# Supplied data
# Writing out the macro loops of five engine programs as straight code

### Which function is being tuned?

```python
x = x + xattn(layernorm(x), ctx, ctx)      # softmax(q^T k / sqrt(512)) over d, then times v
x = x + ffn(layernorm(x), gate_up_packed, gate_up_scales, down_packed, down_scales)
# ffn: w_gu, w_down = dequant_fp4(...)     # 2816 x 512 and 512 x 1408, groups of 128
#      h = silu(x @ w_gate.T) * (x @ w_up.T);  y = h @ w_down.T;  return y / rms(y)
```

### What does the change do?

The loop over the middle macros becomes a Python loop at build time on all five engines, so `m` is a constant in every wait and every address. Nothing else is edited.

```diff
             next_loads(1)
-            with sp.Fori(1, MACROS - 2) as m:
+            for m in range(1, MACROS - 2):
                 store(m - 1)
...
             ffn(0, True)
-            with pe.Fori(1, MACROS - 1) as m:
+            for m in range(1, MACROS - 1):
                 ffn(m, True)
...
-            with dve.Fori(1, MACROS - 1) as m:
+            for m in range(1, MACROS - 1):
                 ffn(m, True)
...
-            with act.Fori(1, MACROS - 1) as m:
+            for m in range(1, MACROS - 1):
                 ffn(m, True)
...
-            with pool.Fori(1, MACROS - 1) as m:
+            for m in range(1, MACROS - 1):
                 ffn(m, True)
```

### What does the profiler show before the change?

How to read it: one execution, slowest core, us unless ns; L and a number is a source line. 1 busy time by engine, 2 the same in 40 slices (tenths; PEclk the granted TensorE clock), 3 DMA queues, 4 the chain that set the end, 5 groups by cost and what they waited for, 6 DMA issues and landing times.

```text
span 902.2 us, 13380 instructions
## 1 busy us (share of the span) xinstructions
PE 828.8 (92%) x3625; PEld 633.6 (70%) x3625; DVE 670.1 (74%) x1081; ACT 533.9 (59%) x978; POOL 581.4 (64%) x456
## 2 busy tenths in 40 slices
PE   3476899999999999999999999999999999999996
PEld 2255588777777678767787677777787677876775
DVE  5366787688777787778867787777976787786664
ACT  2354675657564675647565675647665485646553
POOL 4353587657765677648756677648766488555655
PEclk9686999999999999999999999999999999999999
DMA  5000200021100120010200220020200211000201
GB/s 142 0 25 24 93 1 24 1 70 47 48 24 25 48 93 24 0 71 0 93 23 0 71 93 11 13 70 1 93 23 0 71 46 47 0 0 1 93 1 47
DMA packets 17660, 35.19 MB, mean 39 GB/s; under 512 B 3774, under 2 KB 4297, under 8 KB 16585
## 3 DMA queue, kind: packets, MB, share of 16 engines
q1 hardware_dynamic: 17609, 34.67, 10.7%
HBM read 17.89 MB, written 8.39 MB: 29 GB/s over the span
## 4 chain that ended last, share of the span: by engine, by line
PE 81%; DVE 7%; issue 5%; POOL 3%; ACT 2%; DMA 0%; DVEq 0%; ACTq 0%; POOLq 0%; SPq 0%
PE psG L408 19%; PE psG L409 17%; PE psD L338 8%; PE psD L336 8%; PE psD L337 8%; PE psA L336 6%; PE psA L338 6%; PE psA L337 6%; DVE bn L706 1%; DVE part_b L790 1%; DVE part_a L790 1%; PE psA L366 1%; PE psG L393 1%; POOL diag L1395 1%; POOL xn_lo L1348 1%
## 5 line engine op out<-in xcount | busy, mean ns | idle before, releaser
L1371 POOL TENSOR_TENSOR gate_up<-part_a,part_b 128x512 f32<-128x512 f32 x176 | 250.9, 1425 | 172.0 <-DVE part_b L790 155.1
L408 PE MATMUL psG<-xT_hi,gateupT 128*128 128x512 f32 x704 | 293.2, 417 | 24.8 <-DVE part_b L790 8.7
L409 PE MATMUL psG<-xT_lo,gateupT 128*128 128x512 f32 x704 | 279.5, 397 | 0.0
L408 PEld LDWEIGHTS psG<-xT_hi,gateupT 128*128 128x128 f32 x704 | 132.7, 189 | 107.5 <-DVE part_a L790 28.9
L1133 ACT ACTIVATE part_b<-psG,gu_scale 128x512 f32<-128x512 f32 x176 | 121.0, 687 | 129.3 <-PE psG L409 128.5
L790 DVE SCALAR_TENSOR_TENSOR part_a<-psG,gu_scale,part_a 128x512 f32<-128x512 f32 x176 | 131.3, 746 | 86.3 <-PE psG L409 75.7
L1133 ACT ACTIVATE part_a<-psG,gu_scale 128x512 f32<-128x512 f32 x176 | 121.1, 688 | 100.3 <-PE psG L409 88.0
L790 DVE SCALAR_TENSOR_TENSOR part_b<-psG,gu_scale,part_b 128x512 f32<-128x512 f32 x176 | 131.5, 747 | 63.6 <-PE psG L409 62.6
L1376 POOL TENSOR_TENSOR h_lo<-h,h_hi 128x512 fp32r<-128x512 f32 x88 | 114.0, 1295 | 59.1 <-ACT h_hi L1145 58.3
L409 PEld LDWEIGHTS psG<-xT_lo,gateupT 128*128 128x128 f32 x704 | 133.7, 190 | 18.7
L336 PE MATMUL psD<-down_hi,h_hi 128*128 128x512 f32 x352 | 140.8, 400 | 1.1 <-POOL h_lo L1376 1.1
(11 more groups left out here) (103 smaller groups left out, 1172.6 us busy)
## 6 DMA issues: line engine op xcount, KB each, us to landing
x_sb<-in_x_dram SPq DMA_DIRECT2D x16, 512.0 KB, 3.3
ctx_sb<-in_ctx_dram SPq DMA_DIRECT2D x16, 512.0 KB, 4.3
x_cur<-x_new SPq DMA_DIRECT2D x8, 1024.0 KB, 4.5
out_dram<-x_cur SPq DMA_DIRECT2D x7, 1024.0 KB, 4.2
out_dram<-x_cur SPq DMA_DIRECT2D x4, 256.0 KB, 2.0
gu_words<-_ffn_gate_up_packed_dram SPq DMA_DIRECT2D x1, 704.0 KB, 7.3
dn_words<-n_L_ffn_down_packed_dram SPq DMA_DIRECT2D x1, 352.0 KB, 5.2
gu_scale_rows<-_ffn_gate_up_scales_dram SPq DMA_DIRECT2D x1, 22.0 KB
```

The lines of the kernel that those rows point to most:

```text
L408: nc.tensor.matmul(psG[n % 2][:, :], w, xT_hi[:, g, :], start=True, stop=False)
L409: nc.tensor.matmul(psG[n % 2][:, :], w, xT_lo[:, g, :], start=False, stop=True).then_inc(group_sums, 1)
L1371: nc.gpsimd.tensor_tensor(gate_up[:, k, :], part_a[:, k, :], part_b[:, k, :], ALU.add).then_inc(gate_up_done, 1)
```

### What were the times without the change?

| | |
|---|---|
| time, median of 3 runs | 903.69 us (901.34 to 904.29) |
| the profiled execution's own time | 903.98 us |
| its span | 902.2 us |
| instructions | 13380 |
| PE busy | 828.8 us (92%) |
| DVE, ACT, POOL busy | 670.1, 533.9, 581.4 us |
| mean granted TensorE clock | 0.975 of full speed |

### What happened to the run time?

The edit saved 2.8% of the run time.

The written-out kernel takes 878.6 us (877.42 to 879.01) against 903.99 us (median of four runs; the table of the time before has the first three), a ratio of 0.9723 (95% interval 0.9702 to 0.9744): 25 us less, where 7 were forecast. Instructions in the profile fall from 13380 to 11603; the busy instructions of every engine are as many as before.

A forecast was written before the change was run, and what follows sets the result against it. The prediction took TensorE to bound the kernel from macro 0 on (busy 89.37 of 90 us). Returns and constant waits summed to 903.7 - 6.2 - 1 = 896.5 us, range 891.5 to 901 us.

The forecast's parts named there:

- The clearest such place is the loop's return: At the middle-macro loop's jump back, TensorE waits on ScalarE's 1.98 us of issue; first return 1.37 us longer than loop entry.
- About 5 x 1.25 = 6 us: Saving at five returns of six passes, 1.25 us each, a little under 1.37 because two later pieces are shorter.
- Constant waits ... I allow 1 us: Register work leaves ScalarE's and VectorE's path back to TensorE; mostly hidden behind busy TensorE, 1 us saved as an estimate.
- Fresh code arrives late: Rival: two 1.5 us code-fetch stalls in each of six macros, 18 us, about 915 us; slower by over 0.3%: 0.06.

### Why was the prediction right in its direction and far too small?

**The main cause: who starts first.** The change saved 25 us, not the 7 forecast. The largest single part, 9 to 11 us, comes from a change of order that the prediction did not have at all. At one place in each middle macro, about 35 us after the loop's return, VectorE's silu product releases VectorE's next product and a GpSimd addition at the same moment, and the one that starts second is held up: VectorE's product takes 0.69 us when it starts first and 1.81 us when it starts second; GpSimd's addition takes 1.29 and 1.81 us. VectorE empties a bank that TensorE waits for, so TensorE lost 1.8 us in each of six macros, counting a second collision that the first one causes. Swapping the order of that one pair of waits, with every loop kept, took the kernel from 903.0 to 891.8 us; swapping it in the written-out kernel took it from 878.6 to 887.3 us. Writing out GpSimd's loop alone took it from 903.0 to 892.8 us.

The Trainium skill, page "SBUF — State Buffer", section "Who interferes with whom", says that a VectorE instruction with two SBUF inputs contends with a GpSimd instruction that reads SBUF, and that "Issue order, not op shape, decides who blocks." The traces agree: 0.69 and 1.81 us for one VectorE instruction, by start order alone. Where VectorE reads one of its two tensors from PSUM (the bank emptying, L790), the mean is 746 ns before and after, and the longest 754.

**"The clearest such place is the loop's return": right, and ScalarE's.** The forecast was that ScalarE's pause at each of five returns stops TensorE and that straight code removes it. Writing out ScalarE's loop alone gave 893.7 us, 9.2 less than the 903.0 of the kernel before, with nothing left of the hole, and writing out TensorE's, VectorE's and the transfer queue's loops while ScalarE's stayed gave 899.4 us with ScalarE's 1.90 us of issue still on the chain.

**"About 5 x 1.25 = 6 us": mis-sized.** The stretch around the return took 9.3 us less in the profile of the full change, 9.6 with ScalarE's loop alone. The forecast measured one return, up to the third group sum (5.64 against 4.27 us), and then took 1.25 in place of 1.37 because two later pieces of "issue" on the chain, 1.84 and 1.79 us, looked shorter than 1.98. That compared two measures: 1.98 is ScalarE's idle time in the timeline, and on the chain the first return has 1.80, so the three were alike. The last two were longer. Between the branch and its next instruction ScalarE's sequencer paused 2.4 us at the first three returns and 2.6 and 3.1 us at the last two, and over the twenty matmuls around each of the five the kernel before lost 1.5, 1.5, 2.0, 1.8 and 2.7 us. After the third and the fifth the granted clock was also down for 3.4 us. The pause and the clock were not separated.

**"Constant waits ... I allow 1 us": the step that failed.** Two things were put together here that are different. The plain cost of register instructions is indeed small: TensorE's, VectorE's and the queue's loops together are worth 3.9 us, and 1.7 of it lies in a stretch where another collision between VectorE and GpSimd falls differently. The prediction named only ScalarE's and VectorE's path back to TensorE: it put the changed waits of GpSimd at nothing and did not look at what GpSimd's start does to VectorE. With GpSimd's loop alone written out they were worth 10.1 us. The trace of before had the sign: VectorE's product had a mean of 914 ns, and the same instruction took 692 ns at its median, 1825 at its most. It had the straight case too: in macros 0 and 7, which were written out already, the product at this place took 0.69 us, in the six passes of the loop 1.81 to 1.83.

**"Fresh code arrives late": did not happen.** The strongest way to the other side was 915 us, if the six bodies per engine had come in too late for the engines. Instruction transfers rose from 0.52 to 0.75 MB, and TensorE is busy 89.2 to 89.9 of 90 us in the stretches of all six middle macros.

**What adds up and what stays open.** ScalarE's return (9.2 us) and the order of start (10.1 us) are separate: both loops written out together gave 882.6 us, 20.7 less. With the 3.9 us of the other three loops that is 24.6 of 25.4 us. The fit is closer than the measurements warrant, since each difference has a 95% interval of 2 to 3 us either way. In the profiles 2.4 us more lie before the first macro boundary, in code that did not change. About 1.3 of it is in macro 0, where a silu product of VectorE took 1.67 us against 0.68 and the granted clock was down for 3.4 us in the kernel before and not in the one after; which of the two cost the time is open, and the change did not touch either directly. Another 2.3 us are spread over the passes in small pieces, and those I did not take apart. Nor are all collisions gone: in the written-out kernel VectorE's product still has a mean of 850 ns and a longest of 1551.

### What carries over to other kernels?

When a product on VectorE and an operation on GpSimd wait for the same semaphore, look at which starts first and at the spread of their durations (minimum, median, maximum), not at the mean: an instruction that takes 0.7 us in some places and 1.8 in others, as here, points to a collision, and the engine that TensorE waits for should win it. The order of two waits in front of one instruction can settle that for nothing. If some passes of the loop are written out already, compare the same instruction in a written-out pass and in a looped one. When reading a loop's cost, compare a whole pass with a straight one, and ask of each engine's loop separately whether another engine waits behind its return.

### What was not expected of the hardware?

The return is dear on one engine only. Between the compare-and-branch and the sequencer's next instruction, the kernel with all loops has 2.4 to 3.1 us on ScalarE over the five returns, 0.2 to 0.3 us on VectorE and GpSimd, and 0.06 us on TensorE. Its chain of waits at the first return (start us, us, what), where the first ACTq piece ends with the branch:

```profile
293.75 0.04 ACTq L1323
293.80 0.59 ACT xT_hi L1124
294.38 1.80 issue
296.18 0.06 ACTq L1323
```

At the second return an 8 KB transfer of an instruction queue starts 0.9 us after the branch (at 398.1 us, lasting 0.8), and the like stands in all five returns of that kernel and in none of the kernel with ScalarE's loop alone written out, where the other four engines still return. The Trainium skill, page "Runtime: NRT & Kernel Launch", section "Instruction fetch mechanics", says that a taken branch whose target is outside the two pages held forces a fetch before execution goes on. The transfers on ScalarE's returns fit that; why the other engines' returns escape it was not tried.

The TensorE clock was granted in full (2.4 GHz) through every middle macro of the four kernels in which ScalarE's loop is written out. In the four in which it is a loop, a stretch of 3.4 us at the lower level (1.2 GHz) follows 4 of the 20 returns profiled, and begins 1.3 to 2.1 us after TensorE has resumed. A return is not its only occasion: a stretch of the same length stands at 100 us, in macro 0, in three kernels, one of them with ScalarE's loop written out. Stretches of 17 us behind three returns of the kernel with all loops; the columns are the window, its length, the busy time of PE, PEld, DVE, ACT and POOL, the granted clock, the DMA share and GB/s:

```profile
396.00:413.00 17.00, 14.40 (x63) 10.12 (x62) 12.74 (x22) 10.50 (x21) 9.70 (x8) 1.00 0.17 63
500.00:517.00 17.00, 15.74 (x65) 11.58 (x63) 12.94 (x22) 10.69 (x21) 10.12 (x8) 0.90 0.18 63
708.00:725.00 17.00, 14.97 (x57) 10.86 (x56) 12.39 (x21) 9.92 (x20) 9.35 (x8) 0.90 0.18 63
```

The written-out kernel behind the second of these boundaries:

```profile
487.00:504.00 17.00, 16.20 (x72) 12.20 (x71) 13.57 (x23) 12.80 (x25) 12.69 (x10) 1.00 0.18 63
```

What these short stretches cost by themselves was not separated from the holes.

# Your assignment
Repeat the material above exactly, beginning with its first line and ending with the line that holds "The loop over", and leave out everything else.

# Exercise output
# Writing out the macro loops of five engine programs as straight code

### Which function is being tuned?

```python
x = x + xattn(layernorm(x), ctx, ctx)      # softmax(q^T k / sqrt(512)) over d, then times v
x = x + ffn(layernorm(x), gate_up_packed, gate_up_scales, down_packed, down_scales)
# ffn: w_gu, w_down = dequant_fp4(...)     # 2816 x 512 and 512 x 1408, groups of 128
#      h = silu(x @ w_gate.T) * (x @ w_up.T);  y = h @ w_down.T;  return y / rms(y)
```

### What does the change do?

The loop over the middle macros becomes a Python loop at build time on all five engines, so `m` is a constant in every wait and every address. Nothing else is edited.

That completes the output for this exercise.